To evaluate the effect of smoothing on our results, we simulated phenotypes from smoothed brain maps. For the ease of computation, we restricted the analysis of smoothed data to the case of 10 associated vertices (R2=0.2). We kept the same associated vertices (and weights) as in the previous simulation from unsmoothed data. Finally, we randomly simulated 100 “null” traits, to evaluate the calibration of the models under the null hypothesis of no association. All simulations were generated using the OSCA software.6

2.6.2.

Inflation of test statistics

First, we compared the empirical distribution of χ2 statistics to the expected distribution, which is assumed to follow a χ2(1) for non-associated (null) vertices. We considered the ratio of empirical over expected median χ2, known as the inflation factor (λ), which is expected to be equal to one across nonassociated vertices.
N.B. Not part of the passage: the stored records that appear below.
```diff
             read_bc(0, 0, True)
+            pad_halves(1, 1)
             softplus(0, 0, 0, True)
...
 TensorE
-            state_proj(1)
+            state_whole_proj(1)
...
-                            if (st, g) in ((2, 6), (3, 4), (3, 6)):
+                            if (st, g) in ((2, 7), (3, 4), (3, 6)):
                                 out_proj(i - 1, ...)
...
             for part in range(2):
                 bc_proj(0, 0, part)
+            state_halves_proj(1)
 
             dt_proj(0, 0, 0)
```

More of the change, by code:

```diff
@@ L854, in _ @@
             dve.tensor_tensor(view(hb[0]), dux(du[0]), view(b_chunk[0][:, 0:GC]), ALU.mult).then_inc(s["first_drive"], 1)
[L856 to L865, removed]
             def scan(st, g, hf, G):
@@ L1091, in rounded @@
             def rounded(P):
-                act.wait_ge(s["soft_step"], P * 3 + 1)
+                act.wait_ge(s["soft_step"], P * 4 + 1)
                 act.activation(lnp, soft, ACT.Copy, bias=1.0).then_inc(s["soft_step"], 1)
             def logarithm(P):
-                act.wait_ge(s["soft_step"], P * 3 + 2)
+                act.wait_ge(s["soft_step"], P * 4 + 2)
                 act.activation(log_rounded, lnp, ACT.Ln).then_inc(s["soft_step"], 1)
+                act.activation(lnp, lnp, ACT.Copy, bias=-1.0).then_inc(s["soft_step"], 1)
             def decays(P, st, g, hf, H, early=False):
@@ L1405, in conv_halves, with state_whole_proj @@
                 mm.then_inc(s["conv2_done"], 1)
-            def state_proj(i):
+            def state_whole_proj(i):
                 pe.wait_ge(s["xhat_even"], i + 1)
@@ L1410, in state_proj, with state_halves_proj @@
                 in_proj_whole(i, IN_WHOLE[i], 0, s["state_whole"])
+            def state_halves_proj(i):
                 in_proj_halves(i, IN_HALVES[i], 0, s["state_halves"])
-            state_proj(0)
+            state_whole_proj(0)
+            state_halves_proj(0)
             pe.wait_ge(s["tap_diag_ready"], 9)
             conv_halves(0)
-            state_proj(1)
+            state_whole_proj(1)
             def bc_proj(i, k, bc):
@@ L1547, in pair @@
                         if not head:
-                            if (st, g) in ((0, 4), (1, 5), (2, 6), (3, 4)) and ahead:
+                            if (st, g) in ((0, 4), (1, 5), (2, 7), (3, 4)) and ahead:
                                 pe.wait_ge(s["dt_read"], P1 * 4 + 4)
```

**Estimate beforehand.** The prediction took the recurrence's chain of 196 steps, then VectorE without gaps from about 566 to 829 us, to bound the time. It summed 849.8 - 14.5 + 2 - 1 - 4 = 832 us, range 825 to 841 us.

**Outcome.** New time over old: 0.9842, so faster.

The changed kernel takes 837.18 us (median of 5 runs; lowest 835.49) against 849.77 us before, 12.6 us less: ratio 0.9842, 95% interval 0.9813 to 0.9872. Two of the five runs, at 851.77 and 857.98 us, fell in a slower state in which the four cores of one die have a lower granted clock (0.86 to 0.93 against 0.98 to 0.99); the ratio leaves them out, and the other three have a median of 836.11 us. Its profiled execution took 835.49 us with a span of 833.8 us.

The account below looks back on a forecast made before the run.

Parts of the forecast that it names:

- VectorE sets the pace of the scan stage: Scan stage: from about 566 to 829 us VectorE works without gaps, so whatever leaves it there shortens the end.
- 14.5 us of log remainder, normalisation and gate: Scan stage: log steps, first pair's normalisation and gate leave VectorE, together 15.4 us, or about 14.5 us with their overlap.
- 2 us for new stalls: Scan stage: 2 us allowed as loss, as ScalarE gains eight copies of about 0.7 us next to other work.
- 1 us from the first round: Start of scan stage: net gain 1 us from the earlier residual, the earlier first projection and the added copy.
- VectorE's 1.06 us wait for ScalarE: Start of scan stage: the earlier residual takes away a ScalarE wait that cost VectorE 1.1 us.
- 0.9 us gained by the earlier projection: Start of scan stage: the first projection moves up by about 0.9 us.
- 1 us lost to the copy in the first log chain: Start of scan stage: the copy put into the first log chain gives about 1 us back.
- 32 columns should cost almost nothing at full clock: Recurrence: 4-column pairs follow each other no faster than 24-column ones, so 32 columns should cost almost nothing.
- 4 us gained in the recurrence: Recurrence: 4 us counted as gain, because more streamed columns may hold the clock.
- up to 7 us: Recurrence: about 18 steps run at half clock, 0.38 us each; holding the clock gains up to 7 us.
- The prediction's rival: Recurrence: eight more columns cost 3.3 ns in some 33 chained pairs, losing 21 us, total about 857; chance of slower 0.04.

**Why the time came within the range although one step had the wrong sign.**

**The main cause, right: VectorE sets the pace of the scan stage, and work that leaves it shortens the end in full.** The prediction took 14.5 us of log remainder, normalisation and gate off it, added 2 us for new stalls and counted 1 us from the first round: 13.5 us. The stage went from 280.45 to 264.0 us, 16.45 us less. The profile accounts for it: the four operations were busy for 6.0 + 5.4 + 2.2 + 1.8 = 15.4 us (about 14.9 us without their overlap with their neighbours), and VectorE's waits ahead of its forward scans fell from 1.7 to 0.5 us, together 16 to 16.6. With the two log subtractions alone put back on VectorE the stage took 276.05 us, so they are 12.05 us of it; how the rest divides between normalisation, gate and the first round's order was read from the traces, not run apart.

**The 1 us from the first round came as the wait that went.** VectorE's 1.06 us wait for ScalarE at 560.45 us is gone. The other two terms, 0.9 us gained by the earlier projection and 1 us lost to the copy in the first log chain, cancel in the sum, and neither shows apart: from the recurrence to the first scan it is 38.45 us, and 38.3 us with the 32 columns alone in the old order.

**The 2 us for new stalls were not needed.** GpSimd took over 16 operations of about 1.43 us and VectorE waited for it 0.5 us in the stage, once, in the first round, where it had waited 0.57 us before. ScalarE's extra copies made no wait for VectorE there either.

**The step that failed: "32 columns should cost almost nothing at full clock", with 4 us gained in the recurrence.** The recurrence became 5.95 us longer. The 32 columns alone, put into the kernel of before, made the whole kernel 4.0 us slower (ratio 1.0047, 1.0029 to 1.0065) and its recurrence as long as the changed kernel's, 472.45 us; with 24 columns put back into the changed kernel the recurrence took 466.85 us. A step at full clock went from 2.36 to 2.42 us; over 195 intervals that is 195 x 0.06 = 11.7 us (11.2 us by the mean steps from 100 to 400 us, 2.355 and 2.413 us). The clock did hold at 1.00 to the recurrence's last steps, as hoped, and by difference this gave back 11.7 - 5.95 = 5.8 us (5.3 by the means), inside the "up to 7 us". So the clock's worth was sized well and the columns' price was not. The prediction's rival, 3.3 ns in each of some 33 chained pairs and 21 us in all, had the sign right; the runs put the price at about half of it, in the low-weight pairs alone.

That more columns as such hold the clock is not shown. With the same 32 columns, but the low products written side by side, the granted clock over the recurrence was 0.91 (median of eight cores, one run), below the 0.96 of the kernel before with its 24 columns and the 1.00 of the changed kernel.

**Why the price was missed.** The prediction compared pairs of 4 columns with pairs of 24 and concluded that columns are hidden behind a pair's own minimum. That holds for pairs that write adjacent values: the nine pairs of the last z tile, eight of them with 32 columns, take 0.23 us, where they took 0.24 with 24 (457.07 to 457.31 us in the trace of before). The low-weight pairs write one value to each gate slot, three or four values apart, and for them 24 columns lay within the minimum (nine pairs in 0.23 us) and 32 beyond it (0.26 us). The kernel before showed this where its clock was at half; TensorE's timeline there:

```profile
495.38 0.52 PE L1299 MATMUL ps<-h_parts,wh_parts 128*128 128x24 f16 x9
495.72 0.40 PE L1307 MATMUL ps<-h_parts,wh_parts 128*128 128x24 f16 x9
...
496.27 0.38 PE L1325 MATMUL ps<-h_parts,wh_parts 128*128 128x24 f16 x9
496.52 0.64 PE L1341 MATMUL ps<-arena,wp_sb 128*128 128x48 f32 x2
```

We also used the nominal FPR defined as the proportion of null vertices with p-values<0.05 (expected to be 0.05). Correlation between associated and null vertices (e.g., due to confounding factors) typically result in an inflation of test statistics, which may cause null vertices to reach significance in mass-univariate analyses.

2.6.3.

Discoverability and mapping precision

First, we quantified the model discoverability using the true positive rate (TPR) defined as the proportion or truly associated vertices reaching significance (after Bonferroni correction). Importantly, the TPR is dependent on the FPR, which can limit comparison across models (see Sec. 3.2.4). In addition, we quantified the mapping precision of mass-univariate analyses by reporting the median size of the true positive (TP) clusters. We defined TP clusters as sets of significant contiguous vertices of the mesh that contain a TP vertex.

2.6.4.

False positives and statistical power

We reported the familywise error rate (FWER) defined as the proportion of replicates with at least one false positive vertex (null vertex significant after Bonferroni correction). In the presence of strong correlation between neighboring vertices, it is statistically difficult to separate a TP vertex from the flanking ones, thus we can expect an FWER greater than 5%. Hence, we also reported the cluster FWER defined as the proportion of replicates with at least one false positive cluster. FWER is more stringent than false discovery rate (FDR), implying that any false positives that remain after FWER correction would also be observed using FDR.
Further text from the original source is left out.